Archive

派遣学生REPORT

フランス国立中央理科学校リヨン校 トライボロジー研究所(フランス リヨン)
2013年1月29日~2013年2月10日(13日間)

今回、派遣プログラムによってフランス国立中央理科学校リヨン校トライボロジー研究所(LTDS, ECL)に約2週間滞在し、現地の方と協力して実験を行いました。私たちの研究グループは、炭素系の薄膜材料を扱った研究をしており、私はその中でCVD法による多結晶ダイヤモンド膜の成膜、およびその摩擦特性の評価を行っています。ダイヤモンド膜は、高硬度かつ耐摩耗性を持ち、研磨することで低摩擦性を示します。また、半鏡面まで研磨されたダイヤモンド膜は、その表面形状によって高速摺動時に容易に流体潤滑に移行する超低摩擦現象が発現することが知られています。以上のことから、ダイヤモンド膜は摺動部への硬質膜潤滑剤としての応用が期待されています。

今回の派遣では、LTDSのMichel Belin 氏が開発した振動摩擦試験機を用いて、研磨ダイヤモンド膜における局所摩擦低減効果に関する実験を行いました。前述の通り、平滑なダイヤモンド膜は摺動速度に依存して連続的に潤滑状態が推移する無潤滑摩擦現象が発現しますが、本実験では回転や直線の摺動ではなく、高速あるいは微小振動(摺動)と平滑なダイヤモンドを組み合わせることによって、局所的な摩擦低減効果を生み出す機構の可能性の検証、および超低摩擦現象の原理究明を行いました。

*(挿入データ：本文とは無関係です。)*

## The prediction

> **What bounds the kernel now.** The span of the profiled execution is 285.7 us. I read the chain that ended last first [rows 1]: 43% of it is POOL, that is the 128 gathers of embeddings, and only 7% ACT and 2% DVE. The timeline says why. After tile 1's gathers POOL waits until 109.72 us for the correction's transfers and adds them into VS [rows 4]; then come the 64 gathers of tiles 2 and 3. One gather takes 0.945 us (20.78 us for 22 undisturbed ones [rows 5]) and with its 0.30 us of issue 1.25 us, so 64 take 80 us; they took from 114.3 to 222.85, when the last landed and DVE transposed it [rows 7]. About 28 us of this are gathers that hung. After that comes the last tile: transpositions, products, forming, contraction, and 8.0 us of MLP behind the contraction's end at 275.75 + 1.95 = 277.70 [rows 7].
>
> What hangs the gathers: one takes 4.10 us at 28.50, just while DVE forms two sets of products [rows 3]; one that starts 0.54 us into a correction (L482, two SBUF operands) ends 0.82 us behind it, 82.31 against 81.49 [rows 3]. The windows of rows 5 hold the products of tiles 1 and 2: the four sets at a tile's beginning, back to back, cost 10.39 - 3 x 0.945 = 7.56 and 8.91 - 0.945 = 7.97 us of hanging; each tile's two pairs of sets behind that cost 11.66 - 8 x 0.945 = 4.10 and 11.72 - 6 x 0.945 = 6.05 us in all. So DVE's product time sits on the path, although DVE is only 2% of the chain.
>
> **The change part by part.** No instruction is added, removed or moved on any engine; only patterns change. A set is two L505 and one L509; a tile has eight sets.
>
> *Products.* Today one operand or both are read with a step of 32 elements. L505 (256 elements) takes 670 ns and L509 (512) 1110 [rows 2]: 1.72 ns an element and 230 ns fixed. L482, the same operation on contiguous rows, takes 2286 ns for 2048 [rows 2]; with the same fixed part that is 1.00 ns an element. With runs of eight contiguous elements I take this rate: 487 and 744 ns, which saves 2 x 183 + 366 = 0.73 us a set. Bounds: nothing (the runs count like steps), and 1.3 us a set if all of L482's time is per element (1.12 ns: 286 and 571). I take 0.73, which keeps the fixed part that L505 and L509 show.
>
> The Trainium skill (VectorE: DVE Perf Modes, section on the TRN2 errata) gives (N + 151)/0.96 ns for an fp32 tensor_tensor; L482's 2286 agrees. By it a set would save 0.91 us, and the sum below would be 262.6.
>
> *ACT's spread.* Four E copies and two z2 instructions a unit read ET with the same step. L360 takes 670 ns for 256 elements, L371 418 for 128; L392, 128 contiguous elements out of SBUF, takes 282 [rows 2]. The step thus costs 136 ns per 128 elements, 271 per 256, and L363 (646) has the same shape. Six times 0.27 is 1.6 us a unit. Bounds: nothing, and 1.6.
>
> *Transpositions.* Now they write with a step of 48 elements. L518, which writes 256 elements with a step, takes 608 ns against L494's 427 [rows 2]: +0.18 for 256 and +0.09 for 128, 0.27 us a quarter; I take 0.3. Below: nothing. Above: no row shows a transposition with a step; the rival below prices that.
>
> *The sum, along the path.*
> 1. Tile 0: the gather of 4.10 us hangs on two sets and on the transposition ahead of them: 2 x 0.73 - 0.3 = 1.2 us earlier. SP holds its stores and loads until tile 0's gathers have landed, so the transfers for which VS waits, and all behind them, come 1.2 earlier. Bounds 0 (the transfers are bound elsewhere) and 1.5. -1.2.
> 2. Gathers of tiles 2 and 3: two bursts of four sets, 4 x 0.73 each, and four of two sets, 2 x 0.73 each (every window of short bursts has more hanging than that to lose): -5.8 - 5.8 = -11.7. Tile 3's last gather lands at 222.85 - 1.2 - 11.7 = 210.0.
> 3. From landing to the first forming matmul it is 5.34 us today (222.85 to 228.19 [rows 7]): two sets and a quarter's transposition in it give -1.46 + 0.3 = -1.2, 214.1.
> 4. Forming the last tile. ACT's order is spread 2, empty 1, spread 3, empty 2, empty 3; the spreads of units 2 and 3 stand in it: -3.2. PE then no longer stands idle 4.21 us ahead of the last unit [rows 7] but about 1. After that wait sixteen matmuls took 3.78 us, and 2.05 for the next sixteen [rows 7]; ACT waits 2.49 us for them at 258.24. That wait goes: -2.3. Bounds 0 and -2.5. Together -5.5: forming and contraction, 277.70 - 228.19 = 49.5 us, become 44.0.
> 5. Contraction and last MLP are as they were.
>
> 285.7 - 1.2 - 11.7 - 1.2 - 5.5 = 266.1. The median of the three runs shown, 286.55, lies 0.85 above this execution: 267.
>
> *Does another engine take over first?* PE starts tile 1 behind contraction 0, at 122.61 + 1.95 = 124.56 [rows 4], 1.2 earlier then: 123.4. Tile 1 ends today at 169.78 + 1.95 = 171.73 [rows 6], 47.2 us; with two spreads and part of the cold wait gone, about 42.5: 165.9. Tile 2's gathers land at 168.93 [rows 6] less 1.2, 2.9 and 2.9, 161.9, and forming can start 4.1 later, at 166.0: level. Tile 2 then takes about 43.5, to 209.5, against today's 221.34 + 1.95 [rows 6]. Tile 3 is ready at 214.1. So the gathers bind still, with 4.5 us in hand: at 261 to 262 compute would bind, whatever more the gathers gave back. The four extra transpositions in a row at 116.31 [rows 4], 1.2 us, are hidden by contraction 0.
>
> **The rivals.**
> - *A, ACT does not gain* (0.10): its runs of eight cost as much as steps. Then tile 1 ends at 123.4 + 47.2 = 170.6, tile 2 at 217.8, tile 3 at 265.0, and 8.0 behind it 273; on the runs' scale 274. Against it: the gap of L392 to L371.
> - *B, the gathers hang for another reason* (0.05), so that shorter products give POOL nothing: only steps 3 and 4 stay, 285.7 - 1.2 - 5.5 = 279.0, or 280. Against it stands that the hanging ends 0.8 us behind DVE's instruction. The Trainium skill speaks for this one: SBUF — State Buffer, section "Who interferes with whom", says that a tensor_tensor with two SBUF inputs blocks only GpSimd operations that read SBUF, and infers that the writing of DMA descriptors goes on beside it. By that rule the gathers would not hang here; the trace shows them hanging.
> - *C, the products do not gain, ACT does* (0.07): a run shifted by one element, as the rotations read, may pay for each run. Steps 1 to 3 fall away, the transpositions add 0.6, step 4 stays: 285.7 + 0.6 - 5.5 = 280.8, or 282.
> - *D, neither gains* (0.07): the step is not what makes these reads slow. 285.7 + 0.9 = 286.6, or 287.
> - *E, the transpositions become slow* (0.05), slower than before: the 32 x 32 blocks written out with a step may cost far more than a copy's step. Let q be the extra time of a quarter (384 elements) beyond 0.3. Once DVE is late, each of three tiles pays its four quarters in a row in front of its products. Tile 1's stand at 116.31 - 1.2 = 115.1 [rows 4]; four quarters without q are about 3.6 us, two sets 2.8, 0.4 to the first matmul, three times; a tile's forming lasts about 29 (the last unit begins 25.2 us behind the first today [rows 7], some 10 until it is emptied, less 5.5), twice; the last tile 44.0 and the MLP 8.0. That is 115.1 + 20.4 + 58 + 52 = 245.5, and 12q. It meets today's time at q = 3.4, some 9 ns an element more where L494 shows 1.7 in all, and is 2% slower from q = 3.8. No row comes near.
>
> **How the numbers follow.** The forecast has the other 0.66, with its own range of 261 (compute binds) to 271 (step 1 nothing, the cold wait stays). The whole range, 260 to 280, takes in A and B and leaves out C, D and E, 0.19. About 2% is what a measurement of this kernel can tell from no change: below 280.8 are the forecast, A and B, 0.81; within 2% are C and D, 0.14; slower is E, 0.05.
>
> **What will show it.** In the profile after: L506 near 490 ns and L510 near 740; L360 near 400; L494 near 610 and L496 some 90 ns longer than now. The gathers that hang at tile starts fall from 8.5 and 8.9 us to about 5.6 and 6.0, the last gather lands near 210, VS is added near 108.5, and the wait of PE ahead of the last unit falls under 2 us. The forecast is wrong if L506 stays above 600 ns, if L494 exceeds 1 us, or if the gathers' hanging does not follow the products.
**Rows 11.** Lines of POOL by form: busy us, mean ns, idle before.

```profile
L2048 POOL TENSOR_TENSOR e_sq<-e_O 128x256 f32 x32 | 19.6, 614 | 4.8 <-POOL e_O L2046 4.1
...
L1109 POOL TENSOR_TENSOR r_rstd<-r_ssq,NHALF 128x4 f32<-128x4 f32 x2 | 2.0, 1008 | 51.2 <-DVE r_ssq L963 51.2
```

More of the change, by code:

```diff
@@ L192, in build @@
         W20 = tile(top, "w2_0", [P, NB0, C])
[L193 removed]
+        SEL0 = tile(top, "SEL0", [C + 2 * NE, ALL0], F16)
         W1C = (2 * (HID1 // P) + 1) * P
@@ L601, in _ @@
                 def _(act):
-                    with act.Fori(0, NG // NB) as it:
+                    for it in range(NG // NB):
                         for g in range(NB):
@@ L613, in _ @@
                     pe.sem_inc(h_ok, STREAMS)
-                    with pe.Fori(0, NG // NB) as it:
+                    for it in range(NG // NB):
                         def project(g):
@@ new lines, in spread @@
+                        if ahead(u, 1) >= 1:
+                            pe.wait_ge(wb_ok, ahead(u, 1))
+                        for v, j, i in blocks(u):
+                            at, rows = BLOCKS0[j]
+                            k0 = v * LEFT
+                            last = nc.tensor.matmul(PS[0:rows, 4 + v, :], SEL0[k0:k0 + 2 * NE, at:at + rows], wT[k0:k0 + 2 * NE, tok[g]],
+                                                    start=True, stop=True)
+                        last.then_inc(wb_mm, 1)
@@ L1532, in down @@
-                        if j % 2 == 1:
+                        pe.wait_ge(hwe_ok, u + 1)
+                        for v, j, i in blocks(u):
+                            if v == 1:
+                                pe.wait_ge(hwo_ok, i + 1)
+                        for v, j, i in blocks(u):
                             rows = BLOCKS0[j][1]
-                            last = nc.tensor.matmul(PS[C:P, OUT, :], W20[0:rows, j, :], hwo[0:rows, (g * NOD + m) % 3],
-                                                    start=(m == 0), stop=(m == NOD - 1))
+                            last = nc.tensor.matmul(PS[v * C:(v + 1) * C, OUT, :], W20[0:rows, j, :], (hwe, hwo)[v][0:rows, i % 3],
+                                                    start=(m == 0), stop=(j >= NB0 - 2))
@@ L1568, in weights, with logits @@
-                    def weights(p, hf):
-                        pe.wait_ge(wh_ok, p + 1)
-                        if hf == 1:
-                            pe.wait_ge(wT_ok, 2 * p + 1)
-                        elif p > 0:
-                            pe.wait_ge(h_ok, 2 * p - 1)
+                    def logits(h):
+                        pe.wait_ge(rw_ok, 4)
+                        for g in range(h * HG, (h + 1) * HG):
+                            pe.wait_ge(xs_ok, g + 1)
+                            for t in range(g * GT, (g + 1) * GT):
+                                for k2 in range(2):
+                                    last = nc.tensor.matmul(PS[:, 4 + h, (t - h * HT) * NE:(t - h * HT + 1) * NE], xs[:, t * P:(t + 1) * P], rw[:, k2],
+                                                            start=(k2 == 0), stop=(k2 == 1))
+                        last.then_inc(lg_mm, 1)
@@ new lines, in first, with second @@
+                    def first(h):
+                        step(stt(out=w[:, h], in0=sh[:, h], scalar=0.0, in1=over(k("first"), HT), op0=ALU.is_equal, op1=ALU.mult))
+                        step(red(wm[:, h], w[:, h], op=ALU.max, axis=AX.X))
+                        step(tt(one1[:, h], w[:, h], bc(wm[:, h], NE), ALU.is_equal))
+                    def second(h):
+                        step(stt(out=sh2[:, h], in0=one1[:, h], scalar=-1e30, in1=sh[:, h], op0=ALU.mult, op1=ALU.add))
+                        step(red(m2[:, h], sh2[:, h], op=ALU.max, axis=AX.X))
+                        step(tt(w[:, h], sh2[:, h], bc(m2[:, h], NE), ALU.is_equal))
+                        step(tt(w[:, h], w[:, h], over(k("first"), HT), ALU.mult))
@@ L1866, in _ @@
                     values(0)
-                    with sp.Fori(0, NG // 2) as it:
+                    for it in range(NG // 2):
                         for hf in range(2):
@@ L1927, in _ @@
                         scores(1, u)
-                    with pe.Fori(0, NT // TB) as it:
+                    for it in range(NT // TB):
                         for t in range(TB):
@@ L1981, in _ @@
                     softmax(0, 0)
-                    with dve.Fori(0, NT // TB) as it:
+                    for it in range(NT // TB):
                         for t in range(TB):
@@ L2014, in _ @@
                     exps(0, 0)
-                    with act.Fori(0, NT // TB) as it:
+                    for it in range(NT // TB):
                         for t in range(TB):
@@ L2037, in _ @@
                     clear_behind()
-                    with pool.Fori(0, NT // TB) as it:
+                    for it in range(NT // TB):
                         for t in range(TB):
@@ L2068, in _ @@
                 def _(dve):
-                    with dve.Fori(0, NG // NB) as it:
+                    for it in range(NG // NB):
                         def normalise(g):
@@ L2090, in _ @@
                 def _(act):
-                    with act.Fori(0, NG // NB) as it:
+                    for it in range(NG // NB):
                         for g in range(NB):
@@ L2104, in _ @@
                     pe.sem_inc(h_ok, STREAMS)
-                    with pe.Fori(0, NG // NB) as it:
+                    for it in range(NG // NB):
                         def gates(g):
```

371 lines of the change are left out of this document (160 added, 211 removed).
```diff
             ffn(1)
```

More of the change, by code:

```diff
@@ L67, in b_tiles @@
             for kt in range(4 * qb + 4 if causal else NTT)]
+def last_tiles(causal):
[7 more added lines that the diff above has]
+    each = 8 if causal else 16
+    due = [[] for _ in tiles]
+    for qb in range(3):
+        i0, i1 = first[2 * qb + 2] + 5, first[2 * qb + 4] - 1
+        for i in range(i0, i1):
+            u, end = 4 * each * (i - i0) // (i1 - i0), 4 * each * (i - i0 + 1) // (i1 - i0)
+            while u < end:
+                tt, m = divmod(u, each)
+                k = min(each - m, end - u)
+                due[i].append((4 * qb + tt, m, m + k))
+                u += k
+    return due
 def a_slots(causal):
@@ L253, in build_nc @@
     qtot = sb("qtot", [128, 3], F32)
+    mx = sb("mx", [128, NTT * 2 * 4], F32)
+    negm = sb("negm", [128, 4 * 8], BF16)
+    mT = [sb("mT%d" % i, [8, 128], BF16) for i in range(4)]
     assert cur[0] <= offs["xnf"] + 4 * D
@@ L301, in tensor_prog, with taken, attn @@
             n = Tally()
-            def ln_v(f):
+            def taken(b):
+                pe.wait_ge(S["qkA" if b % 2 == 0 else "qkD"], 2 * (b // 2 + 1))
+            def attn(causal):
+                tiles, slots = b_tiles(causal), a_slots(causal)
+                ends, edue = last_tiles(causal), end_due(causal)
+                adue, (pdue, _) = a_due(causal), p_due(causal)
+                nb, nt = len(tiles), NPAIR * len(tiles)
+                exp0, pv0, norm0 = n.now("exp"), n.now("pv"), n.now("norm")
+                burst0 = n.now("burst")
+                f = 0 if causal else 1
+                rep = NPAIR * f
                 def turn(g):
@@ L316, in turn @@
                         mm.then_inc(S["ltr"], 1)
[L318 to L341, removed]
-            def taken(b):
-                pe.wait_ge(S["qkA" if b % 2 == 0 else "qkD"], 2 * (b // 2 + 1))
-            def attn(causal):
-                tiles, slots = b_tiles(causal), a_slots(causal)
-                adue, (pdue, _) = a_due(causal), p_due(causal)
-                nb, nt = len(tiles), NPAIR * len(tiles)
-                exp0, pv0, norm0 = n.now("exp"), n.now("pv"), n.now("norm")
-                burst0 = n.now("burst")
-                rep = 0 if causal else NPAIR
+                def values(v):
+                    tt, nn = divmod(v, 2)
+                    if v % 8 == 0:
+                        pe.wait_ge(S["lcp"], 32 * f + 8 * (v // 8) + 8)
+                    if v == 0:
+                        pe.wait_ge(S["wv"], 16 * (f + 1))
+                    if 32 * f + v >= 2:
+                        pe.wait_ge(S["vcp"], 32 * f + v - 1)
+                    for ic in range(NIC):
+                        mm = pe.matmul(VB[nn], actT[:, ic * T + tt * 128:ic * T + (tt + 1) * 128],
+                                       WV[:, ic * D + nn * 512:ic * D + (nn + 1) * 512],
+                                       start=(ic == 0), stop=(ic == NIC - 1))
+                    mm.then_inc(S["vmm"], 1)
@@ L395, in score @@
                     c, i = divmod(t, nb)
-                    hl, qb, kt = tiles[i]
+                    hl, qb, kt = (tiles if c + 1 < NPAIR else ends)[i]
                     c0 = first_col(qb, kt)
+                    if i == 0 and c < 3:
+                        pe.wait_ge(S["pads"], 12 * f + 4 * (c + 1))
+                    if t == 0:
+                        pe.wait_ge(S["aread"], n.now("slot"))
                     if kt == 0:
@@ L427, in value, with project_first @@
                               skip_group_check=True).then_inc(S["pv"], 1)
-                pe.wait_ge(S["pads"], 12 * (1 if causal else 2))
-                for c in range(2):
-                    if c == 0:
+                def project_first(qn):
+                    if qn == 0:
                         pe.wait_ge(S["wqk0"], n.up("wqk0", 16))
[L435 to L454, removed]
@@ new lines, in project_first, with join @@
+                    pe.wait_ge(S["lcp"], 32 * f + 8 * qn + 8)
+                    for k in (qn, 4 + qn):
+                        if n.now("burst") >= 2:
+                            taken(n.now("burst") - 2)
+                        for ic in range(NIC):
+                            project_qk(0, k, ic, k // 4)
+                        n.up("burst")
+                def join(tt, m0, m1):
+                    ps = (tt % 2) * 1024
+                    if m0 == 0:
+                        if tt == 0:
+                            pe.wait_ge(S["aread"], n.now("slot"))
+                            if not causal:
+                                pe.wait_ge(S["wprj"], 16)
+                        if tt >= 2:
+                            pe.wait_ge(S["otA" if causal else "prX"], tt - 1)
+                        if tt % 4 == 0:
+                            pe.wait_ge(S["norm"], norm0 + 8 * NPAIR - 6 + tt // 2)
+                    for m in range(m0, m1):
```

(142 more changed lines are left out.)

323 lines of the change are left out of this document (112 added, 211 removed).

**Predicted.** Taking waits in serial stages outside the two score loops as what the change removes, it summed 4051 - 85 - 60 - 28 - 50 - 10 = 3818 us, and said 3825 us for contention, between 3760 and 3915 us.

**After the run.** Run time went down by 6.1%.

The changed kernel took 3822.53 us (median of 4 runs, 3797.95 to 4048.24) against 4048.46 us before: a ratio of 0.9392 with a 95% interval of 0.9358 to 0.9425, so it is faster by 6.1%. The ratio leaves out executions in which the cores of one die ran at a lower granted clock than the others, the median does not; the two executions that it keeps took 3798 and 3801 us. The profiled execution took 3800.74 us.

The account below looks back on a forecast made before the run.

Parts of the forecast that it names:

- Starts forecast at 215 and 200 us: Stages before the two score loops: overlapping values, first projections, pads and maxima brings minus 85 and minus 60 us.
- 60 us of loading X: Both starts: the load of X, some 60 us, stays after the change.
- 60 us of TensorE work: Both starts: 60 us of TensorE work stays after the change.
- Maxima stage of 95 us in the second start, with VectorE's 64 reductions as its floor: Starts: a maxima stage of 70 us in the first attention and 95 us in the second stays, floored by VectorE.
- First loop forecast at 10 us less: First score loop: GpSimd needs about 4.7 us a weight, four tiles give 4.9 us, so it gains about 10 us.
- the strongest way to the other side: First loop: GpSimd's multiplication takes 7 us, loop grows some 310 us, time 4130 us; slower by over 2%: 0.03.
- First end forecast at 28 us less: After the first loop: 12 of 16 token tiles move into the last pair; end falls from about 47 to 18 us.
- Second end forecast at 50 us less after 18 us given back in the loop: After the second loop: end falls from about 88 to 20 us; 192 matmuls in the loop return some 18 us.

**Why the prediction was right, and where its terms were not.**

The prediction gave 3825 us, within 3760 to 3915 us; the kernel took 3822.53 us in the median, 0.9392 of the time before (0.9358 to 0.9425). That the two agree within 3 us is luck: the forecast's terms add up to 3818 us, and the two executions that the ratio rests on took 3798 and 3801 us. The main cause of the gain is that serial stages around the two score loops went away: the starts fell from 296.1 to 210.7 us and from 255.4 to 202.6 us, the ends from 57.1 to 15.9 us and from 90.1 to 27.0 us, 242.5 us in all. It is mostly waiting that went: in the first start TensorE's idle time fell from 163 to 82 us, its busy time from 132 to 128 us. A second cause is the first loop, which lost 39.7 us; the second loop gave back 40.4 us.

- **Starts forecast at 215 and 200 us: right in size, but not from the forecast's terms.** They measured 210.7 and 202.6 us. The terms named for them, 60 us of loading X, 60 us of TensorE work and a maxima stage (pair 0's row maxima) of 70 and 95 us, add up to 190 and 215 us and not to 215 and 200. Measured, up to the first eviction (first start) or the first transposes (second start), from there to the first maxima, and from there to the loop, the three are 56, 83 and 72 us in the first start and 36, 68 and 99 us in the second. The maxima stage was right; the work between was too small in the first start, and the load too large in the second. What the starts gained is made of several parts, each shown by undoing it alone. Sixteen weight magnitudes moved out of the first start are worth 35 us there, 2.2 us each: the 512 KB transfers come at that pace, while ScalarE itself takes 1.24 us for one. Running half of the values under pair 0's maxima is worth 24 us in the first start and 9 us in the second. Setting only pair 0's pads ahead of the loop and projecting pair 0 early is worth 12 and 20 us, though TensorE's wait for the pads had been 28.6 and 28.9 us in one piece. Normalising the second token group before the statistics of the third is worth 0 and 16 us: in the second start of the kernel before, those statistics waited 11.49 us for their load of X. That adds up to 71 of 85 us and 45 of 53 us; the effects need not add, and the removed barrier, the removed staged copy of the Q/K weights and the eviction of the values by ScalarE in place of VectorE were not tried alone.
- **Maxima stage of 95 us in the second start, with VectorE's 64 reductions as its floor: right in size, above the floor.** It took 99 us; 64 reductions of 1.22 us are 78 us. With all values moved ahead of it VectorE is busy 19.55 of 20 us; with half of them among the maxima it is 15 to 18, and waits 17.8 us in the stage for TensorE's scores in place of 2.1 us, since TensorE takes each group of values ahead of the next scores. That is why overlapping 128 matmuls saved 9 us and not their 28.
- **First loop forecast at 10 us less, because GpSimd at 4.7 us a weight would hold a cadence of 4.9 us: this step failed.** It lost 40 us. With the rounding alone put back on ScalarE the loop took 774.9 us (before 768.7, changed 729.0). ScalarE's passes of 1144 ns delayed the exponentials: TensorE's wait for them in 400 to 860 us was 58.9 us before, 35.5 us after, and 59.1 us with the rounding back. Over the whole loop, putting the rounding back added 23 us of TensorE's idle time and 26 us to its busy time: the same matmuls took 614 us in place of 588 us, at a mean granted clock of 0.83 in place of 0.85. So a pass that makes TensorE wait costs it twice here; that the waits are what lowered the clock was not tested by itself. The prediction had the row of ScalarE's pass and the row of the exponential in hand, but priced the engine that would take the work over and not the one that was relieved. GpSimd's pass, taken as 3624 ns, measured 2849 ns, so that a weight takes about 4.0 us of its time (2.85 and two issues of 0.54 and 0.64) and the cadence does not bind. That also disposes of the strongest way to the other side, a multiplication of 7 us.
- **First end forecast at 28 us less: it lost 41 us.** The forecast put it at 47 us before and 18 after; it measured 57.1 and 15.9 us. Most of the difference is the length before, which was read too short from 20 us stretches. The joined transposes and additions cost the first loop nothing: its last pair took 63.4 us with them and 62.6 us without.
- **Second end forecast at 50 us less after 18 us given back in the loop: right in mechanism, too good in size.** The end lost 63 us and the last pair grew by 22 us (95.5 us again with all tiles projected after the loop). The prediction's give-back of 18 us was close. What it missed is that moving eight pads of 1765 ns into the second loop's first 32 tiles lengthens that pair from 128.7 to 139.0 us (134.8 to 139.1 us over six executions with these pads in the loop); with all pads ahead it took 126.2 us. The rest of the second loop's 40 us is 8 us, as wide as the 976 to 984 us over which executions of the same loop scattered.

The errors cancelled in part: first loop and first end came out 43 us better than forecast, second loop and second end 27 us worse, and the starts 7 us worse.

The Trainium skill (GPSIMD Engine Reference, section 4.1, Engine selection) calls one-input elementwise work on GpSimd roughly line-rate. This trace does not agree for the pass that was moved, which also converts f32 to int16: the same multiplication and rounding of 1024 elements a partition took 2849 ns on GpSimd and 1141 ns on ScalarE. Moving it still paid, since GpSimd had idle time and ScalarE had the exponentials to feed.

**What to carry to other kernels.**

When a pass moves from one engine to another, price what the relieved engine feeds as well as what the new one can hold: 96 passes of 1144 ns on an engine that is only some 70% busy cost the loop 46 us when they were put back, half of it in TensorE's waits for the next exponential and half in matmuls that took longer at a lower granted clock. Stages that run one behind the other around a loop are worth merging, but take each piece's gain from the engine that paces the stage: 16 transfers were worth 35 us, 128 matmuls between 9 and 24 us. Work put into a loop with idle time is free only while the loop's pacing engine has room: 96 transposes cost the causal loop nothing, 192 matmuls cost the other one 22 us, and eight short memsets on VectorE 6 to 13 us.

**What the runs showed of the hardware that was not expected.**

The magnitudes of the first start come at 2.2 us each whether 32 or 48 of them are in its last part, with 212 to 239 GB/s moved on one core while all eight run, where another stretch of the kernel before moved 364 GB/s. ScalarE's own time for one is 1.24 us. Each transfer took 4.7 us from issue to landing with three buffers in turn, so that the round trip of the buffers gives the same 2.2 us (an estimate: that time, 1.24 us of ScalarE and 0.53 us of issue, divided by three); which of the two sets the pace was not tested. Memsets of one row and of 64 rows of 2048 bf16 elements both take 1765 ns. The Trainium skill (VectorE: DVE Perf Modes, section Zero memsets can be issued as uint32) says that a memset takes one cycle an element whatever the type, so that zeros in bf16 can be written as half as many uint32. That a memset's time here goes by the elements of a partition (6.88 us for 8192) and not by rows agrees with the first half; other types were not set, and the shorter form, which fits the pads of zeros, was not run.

実験を通したMichel氏の指導により局所的な摩擦現象について多くの知見を得ることができ、平滑ダイヤモンド膜の潤滑状態遷移についての議論は今後の研究の参考となるものとなりました。また、海外の方々とのより深い研究に関する議論のために、さらに英語力の発展が必要であるということを痛感する事ができました。